Intervista esclusiva al Commissario Emergenza Covid di Palermo
La sua voce ferma si fa sentire oltre il via vai del rumore di una Fiera che non si è mai fermata da quando la vita, a quanto pare, ha smesso di essere ciò che conoscevamo, per via del Covid. E da più di un anno che ha lasciato l’ospedale, per occuparsi dell’emergenza come Commissario Covid. Una pandemia mondiale, le vite sospese, le economie in ginocchio. Magari la sua nomina è stata l’unica scelta prevedibile in una situazione in cui tutto ciò di improbabile è stato. Esperto in medicina nucleare storicamente impegnato nella lotta per migliorare il sistema sanitario. Seduto davanti a noi risponde alle nostre domande il Dottor Renato Costa.

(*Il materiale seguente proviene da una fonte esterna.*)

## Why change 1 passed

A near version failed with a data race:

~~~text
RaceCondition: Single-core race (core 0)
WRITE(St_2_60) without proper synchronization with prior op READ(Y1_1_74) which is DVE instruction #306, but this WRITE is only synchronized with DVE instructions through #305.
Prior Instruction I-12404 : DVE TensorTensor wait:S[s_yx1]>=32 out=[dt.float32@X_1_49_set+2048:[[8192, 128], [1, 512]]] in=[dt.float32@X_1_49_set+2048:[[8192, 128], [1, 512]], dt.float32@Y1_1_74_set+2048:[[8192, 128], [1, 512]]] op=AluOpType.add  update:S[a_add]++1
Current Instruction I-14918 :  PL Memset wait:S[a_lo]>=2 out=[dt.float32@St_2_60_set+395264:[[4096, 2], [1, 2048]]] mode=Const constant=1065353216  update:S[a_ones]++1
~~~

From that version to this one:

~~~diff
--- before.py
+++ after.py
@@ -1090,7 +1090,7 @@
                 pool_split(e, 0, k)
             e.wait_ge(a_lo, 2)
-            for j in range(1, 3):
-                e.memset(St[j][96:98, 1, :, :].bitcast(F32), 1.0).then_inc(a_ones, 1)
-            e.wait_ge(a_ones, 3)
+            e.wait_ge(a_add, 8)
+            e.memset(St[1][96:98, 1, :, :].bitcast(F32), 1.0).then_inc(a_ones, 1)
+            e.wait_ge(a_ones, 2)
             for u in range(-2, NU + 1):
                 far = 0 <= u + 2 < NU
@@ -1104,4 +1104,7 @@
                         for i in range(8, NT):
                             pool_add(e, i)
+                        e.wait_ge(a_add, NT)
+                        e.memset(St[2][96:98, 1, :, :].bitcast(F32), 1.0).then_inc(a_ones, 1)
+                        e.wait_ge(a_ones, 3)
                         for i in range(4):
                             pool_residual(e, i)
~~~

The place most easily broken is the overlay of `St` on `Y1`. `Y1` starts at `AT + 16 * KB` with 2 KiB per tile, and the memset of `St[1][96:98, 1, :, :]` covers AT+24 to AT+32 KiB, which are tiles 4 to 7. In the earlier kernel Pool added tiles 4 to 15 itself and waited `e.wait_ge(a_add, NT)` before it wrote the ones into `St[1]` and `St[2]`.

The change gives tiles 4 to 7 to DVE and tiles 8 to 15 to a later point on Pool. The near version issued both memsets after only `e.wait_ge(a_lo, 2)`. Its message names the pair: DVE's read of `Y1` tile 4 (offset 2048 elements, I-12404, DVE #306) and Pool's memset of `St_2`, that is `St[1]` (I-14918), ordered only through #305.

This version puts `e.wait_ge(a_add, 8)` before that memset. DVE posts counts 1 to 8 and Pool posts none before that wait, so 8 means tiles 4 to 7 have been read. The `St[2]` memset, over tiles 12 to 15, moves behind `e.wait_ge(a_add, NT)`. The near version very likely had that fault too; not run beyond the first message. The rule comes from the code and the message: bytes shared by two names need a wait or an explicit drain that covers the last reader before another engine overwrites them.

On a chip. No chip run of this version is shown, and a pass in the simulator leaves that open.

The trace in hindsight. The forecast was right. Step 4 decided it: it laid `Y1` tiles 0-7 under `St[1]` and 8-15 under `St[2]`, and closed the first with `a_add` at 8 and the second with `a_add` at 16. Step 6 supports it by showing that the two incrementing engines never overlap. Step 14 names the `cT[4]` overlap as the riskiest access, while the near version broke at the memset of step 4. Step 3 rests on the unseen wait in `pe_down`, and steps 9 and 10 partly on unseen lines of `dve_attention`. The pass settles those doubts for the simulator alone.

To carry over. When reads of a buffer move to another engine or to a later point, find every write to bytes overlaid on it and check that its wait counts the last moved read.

Qual è la situazione Covid-19 negli ospedali?
Tranquilla. L’anno scorso, in questo periodo, avevamo gli ospedali pieni. A distanza di un anno non c’è dubbio che sono praticamente vuoti. Oggi abbiamo a Palermo e provincia, dieci malati Covid in terapia intensiva, ovviamente tutti pazienti non vaccinati. I nostri reparti non intensivi hanno un numero di pazienti veramente esiguo. Questo non vuol dire che il virus non stia circolando, perché in giro ci sono alcuni positivi in più. Il grande lavoro che abbiamo fatto sui vaccini, fa sì che tutto diventi impermeabile al virus. Anche là dove il vaccinato diventa positivo, è comunque asintomatico. Fino a quando il virus mantiene queste caratteristiche, lo controlliamo abbastanza bene dal punto di vista clinico. La preoccupazione è che se il Covid-19 gira troppo, potrebbe teoricamente mutare più facilmente perché, più sistemi immunocompetenti conosce, più prende l’abitudine di dovere assumere delle mutazioni. Ecco il motivo per cui abbiamo il dovere di non farlo circolare.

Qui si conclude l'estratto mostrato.